I was considering the following question for 3D curves: Does zero curvature imply zero torsion?
I think it's reasonable, because zero curvature implies the curve is a straight line, which lies in a plane, making the torsion zero.
However, as I checked the definitions, the Frenet-Serret frame is not even defined if $\kappa=0$ (even a single point with zero curvature seems problematic). What is the procedure if the curvature vanishes at a point? Does it mean trouble?
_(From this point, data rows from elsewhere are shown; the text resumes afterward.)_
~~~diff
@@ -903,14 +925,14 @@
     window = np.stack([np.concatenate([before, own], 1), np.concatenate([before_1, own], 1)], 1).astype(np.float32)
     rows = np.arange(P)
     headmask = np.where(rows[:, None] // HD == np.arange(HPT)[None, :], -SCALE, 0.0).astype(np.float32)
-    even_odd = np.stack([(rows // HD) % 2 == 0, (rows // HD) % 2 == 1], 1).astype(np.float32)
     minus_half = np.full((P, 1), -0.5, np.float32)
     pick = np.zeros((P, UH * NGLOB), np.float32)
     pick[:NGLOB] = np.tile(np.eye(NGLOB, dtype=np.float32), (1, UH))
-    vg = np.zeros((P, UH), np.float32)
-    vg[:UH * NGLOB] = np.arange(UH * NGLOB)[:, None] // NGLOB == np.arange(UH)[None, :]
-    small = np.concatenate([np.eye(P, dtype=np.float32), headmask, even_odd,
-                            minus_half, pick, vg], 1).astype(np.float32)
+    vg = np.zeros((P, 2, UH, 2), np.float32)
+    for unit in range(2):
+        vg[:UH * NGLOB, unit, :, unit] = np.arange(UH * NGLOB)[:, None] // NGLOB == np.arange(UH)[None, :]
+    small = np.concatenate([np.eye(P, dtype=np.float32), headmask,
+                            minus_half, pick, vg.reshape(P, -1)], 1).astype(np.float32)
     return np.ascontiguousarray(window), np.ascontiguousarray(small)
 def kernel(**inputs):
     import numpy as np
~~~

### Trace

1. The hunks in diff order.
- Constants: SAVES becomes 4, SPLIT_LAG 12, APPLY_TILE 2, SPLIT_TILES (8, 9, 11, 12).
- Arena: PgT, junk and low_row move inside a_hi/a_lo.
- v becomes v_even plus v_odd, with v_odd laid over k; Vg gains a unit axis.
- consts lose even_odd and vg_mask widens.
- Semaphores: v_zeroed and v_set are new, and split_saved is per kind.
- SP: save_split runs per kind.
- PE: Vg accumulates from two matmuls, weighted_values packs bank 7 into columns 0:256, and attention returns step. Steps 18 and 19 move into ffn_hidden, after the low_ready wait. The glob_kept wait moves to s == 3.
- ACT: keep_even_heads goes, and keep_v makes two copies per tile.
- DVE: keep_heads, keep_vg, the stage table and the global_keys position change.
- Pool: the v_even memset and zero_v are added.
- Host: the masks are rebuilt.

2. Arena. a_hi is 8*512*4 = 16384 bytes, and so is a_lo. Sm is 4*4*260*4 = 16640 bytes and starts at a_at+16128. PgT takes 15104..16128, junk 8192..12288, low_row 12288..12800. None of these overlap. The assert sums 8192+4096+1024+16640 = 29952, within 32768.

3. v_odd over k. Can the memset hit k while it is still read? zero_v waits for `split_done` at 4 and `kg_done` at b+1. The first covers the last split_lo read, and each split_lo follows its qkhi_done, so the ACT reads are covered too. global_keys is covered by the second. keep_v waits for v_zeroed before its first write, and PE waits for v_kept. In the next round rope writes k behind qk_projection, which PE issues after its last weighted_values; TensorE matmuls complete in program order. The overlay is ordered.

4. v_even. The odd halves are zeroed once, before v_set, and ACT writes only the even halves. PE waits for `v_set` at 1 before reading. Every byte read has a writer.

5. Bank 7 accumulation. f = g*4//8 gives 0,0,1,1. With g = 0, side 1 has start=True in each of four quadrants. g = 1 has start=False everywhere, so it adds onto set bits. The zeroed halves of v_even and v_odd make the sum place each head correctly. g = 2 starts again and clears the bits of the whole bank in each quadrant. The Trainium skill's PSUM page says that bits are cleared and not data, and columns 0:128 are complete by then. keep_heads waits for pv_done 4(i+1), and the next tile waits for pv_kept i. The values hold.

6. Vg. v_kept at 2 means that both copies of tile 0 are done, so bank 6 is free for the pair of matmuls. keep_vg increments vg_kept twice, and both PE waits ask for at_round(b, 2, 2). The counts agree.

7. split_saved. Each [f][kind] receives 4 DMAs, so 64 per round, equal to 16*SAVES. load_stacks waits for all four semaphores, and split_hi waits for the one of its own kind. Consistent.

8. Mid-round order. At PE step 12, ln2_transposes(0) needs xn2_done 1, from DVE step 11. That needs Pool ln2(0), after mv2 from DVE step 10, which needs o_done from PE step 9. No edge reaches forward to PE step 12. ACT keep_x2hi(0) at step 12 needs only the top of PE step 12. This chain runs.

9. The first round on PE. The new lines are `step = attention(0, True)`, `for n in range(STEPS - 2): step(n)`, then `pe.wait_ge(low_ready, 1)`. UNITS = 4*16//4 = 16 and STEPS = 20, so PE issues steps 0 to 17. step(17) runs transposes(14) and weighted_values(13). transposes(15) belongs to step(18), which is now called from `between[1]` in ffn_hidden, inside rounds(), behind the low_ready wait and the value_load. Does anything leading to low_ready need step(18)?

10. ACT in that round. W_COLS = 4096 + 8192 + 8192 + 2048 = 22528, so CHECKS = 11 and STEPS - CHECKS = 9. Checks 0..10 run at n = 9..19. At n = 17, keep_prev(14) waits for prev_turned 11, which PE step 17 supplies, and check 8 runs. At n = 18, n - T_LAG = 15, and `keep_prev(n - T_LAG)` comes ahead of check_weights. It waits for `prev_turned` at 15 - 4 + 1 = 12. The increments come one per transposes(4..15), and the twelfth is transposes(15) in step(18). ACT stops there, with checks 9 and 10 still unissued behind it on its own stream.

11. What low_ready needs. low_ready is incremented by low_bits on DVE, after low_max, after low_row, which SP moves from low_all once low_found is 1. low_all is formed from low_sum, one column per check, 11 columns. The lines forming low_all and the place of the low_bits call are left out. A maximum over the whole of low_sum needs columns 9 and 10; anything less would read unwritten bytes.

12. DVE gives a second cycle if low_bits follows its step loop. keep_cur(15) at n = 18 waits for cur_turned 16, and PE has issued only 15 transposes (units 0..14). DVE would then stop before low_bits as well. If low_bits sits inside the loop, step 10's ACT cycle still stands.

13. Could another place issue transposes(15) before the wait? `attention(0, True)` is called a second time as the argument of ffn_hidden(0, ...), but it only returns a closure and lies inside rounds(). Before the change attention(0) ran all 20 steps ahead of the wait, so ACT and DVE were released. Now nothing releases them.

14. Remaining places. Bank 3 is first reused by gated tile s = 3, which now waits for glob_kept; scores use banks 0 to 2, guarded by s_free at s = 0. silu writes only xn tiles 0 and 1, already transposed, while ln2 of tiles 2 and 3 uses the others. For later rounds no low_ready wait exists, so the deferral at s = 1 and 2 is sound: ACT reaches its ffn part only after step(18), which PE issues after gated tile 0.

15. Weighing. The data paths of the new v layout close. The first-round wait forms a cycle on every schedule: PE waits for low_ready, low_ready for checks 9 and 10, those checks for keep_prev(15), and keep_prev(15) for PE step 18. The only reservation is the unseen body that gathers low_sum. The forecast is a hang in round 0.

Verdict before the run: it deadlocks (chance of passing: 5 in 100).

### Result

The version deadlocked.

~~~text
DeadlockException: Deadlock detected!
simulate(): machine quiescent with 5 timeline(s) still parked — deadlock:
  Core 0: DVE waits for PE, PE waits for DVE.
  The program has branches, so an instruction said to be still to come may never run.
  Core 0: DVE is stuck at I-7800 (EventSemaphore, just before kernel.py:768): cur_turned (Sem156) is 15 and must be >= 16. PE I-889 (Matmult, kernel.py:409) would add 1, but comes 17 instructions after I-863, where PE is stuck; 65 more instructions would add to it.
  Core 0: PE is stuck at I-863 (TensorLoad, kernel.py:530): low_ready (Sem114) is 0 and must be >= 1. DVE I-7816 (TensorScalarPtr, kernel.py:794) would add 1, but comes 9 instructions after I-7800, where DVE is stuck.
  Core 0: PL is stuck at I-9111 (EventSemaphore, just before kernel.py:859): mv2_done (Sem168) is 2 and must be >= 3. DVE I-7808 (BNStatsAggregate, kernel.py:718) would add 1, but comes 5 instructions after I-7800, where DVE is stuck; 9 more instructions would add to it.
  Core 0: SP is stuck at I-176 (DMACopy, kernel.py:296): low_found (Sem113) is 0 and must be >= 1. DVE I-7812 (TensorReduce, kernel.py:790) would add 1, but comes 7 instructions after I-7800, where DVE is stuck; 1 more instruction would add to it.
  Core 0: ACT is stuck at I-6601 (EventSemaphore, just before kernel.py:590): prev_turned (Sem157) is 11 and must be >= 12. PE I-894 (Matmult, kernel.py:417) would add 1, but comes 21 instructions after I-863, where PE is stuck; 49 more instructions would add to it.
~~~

What happens to the FS frame?
Thank you
Best Answer
If you have zero curvature for an open interval of the parameter, you just have a straight line, and you can assign constant $T,N,B$ if convenient, although the $N$ is a choice.
For isolated zero curvature, there is a problem. Here is a $C^\infty$ example: For $t=0,$ let $\gamma(t) = (0,0,0).$ For $t>0,$ let $\gamma(t) = (t,e^{-1/t},0).$ For $t<0,$ let $\gamma(t) = (t,0, e^{1/t}).$ If you prefer, you can just use $-1/t^2$ for both positive and negative $t$ exponents. Here, the field $N$ changes discontinuously at $t=0,$ not much to be done about it.
For $C^\omega$ I think you can work something out using the first nonvanishing derivatives, not sure.